▶ [What to work on] The answer is one number: how many lines in the data below hold "name".

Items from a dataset
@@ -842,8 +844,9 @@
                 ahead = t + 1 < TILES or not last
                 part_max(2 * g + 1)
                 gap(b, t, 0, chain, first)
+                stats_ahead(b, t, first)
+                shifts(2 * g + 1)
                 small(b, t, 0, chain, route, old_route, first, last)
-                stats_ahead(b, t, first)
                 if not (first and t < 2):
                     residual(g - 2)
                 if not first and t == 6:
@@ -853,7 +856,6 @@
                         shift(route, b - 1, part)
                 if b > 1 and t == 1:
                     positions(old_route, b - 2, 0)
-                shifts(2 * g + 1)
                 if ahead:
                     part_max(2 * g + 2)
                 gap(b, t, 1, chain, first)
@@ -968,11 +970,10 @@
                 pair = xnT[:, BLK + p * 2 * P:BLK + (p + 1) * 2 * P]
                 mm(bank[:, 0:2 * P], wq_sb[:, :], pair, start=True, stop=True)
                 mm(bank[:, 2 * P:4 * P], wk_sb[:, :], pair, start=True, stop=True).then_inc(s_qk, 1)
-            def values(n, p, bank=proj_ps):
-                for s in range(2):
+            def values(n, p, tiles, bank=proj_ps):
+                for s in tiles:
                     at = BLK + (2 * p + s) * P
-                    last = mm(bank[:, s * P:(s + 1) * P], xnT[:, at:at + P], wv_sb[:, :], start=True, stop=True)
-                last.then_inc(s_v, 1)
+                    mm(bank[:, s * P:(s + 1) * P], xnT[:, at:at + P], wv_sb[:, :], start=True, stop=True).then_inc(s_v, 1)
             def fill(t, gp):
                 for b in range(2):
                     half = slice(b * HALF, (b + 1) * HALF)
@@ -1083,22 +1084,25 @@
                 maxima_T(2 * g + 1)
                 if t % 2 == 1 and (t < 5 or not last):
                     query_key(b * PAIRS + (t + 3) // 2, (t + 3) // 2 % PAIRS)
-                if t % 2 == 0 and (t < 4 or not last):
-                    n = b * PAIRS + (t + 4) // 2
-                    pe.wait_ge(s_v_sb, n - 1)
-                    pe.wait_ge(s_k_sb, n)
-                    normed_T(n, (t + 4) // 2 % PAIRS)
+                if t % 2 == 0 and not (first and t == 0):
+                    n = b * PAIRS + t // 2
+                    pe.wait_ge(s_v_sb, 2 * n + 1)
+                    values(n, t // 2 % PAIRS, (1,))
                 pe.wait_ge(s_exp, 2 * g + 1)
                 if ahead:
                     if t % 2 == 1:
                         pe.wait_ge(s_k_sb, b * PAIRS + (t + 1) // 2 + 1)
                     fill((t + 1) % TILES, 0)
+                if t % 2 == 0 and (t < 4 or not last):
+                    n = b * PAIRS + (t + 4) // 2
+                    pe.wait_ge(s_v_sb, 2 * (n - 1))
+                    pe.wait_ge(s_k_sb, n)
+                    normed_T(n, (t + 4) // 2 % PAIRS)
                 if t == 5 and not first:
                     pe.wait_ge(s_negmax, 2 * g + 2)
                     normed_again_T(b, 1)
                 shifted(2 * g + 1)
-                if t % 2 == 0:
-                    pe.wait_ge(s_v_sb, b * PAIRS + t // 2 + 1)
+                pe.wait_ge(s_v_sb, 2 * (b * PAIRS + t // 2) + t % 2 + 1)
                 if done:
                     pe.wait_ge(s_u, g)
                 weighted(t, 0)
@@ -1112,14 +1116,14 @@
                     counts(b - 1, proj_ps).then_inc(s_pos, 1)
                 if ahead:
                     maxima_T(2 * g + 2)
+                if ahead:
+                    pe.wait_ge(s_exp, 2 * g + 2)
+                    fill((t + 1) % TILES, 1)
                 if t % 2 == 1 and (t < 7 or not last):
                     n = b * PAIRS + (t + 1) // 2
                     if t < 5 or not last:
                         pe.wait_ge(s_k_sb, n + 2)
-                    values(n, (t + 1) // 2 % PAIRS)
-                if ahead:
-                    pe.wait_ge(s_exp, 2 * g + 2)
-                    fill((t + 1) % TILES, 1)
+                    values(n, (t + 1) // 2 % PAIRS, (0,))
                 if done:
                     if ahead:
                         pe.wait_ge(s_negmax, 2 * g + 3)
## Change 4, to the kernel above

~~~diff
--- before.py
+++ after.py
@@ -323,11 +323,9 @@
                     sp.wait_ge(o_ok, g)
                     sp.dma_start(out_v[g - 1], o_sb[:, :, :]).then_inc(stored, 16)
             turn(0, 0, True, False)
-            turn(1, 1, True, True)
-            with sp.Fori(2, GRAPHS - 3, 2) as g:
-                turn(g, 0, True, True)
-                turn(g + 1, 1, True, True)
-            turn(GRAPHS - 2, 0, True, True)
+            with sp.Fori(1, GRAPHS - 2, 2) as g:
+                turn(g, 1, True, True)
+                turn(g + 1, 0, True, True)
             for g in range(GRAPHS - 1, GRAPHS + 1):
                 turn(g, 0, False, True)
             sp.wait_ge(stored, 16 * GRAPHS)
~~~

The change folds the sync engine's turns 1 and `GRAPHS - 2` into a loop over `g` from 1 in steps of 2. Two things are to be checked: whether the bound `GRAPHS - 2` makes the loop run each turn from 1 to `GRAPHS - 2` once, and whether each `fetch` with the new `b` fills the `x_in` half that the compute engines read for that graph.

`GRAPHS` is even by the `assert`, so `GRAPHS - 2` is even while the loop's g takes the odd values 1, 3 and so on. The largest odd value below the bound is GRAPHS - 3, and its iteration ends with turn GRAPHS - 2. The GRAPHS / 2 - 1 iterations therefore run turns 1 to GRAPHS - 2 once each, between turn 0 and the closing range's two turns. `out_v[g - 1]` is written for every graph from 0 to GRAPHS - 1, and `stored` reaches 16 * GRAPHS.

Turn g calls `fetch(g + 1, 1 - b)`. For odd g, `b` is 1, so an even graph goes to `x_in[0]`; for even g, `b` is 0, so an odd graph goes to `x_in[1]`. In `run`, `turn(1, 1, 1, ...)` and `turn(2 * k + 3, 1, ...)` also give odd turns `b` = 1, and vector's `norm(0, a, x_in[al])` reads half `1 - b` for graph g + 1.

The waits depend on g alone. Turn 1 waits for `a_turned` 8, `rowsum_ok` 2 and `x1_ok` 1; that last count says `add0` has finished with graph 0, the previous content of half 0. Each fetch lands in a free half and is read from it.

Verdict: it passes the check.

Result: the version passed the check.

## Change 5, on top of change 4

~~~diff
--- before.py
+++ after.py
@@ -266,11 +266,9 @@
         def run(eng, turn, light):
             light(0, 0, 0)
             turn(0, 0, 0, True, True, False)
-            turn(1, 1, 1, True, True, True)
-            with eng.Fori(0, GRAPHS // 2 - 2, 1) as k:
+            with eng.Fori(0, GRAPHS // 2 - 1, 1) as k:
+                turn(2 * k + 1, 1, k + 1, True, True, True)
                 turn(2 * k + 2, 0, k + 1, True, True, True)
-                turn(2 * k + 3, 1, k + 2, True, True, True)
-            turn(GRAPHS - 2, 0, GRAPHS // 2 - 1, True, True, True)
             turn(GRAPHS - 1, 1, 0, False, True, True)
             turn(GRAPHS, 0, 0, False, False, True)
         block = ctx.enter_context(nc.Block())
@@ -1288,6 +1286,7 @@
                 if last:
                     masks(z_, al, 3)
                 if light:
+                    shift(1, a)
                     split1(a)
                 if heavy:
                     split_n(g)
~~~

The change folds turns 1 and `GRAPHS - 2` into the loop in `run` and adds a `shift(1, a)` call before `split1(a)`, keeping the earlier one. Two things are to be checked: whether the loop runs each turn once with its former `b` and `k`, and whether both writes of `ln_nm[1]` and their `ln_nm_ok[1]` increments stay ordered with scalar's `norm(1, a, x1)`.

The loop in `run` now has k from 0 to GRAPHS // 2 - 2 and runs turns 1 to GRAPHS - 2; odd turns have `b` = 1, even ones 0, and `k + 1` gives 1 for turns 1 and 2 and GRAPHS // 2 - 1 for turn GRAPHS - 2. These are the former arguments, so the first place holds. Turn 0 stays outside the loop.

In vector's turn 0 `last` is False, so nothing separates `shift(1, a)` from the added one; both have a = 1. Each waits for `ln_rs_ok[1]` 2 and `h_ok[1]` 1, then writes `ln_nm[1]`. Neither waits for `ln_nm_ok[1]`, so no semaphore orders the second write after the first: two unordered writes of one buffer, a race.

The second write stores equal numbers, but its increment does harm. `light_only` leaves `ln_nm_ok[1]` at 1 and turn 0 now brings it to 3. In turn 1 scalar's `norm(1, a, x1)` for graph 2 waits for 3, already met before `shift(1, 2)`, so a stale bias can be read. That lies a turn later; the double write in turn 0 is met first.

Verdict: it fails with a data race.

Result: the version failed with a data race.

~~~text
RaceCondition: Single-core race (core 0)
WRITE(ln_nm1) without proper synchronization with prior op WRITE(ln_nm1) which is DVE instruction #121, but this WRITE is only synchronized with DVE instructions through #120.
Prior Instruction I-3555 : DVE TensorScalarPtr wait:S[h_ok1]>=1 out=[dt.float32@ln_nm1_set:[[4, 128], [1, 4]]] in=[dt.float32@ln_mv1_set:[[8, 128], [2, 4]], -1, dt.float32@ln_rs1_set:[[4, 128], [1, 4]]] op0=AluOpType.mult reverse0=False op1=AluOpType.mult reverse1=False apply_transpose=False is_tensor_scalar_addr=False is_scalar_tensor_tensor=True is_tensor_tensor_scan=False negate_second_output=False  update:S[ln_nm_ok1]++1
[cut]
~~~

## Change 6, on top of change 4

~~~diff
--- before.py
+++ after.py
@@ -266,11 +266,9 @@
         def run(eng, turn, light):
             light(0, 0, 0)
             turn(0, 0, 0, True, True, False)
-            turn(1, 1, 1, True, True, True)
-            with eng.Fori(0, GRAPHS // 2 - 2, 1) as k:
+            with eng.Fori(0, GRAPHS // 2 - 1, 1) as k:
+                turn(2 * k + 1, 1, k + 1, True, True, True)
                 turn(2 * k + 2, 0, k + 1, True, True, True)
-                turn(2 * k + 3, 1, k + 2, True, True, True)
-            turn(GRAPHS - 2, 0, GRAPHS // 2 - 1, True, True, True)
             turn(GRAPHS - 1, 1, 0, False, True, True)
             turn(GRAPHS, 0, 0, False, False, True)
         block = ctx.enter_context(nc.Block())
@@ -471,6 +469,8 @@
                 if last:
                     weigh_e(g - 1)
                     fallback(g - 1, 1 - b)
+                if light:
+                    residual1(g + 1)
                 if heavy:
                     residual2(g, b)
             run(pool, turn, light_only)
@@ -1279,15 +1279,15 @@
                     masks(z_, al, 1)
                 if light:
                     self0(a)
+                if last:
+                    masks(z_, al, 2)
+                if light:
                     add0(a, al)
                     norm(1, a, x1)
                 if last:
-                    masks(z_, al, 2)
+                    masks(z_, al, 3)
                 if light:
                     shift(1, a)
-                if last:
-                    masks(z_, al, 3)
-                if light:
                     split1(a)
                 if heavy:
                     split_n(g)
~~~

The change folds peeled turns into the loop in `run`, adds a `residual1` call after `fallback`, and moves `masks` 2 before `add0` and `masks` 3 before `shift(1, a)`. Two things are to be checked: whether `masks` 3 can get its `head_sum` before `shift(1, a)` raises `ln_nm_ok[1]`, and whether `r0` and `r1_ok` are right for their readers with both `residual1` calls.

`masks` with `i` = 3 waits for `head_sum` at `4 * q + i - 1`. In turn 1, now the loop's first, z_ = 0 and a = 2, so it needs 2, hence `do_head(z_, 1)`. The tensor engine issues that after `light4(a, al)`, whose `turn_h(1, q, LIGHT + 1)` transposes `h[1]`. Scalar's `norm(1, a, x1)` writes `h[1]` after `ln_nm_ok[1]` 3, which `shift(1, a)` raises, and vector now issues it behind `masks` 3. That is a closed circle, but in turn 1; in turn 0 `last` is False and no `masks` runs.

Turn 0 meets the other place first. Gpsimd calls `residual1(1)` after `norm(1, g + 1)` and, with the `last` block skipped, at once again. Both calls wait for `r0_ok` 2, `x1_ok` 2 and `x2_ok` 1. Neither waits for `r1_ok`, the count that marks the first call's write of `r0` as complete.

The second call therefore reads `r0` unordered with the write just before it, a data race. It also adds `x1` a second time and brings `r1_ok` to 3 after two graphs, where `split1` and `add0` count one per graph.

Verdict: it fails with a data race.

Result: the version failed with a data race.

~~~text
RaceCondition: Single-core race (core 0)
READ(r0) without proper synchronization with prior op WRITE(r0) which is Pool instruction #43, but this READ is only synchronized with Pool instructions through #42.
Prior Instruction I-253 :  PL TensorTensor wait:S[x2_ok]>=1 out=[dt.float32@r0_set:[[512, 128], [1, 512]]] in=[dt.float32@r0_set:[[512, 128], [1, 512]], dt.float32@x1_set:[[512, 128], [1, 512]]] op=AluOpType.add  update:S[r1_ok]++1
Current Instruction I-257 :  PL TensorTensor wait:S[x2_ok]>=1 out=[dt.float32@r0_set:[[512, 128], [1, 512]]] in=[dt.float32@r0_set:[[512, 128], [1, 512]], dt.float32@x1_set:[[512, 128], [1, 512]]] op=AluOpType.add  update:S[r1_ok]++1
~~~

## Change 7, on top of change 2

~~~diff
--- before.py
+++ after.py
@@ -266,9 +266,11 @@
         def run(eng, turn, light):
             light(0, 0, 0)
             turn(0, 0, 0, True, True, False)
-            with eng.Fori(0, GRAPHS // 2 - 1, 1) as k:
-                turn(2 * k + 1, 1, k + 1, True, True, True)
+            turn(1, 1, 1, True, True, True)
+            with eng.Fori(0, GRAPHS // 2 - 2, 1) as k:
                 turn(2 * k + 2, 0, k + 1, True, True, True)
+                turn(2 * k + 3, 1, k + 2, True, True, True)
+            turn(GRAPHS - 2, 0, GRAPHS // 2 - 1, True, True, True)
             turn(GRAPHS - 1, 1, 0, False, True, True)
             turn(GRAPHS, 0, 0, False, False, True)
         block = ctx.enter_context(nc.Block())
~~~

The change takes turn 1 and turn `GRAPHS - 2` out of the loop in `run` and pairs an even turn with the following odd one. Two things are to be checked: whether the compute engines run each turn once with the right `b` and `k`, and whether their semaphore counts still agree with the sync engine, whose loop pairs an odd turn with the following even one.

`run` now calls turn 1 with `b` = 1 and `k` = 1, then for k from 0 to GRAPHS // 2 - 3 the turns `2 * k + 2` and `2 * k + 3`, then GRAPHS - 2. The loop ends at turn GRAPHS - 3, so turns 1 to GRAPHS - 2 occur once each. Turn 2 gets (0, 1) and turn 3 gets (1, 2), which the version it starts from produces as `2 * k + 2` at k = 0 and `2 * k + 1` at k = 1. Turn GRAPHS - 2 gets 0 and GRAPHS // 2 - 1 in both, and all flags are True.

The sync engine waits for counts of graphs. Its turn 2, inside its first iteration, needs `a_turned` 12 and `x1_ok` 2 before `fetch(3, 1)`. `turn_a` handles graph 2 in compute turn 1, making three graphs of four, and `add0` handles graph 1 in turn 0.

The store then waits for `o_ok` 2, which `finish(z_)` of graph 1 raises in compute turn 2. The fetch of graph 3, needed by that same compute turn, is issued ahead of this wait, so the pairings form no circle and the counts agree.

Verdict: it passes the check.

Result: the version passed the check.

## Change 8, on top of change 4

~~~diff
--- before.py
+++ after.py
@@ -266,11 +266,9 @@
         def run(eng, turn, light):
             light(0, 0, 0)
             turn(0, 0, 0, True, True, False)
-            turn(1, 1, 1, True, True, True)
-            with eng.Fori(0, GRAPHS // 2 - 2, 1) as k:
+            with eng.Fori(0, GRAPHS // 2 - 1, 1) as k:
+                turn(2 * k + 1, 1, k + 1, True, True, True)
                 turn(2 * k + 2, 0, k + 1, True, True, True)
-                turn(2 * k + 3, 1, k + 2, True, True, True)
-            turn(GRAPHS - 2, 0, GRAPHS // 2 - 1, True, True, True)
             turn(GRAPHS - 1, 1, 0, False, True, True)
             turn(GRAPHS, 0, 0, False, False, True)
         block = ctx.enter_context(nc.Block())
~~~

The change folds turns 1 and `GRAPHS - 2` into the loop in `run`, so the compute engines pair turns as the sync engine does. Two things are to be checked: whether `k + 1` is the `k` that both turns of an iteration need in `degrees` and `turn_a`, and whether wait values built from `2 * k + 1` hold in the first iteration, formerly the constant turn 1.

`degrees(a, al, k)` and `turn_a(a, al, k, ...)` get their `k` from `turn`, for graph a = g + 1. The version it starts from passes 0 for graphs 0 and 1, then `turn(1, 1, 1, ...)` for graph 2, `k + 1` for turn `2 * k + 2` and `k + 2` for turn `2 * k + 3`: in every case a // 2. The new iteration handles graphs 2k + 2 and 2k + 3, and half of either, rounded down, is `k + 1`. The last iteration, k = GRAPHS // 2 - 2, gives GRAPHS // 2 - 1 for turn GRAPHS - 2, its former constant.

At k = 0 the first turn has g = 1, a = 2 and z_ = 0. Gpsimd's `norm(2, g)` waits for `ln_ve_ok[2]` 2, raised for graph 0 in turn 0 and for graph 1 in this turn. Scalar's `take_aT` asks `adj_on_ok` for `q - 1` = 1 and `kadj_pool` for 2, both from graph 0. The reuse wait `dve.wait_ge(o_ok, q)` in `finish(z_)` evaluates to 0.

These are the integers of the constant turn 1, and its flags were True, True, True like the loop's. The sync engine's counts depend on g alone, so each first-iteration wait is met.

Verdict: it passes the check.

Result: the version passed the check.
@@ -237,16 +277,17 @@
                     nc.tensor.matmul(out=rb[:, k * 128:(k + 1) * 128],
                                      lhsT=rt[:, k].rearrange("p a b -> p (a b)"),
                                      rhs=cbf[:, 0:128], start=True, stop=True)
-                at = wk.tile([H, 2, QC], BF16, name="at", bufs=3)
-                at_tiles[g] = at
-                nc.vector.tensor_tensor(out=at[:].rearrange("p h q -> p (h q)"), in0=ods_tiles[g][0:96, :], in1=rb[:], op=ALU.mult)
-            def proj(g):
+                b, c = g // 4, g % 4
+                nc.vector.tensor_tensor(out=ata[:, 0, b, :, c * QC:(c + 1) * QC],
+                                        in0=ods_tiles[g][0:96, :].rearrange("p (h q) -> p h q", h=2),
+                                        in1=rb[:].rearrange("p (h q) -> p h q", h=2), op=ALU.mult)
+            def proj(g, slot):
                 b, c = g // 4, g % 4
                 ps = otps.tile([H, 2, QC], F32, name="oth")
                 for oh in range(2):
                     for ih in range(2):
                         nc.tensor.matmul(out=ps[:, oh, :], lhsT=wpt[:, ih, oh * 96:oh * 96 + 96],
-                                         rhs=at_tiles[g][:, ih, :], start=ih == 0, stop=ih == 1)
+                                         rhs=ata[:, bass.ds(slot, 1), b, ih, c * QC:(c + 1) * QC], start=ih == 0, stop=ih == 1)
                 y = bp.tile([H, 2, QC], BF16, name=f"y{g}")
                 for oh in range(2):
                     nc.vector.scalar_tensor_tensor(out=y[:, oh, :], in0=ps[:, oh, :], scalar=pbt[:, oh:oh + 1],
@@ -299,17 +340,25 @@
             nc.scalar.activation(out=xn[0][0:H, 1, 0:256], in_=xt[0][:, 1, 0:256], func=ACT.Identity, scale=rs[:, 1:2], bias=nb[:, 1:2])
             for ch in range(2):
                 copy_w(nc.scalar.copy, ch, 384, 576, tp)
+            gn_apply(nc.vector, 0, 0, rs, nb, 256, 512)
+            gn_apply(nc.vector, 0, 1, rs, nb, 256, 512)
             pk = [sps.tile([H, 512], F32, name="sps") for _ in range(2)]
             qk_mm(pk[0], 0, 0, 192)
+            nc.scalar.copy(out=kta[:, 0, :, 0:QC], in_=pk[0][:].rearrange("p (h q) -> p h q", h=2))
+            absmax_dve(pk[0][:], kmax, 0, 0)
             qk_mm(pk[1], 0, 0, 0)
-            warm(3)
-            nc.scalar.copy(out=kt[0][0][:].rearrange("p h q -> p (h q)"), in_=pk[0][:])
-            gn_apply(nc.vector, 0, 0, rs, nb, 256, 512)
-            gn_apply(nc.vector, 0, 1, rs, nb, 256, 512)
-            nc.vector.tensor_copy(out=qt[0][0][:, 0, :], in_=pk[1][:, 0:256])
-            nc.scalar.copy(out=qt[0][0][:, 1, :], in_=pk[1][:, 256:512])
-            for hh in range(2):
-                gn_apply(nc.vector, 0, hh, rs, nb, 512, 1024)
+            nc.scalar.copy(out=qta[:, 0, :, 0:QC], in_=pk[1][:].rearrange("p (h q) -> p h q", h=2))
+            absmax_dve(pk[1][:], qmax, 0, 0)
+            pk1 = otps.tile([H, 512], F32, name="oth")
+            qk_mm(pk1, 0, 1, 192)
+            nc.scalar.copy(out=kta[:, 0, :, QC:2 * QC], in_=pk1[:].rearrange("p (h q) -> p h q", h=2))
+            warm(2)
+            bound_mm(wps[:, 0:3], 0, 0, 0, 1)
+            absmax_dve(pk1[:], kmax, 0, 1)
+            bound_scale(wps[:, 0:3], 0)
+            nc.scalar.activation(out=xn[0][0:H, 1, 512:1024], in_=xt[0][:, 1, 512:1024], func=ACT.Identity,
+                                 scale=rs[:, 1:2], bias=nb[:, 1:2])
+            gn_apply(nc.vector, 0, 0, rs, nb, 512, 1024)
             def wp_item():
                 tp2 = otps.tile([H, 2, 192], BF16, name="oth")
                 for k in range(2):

▶ [Response] 6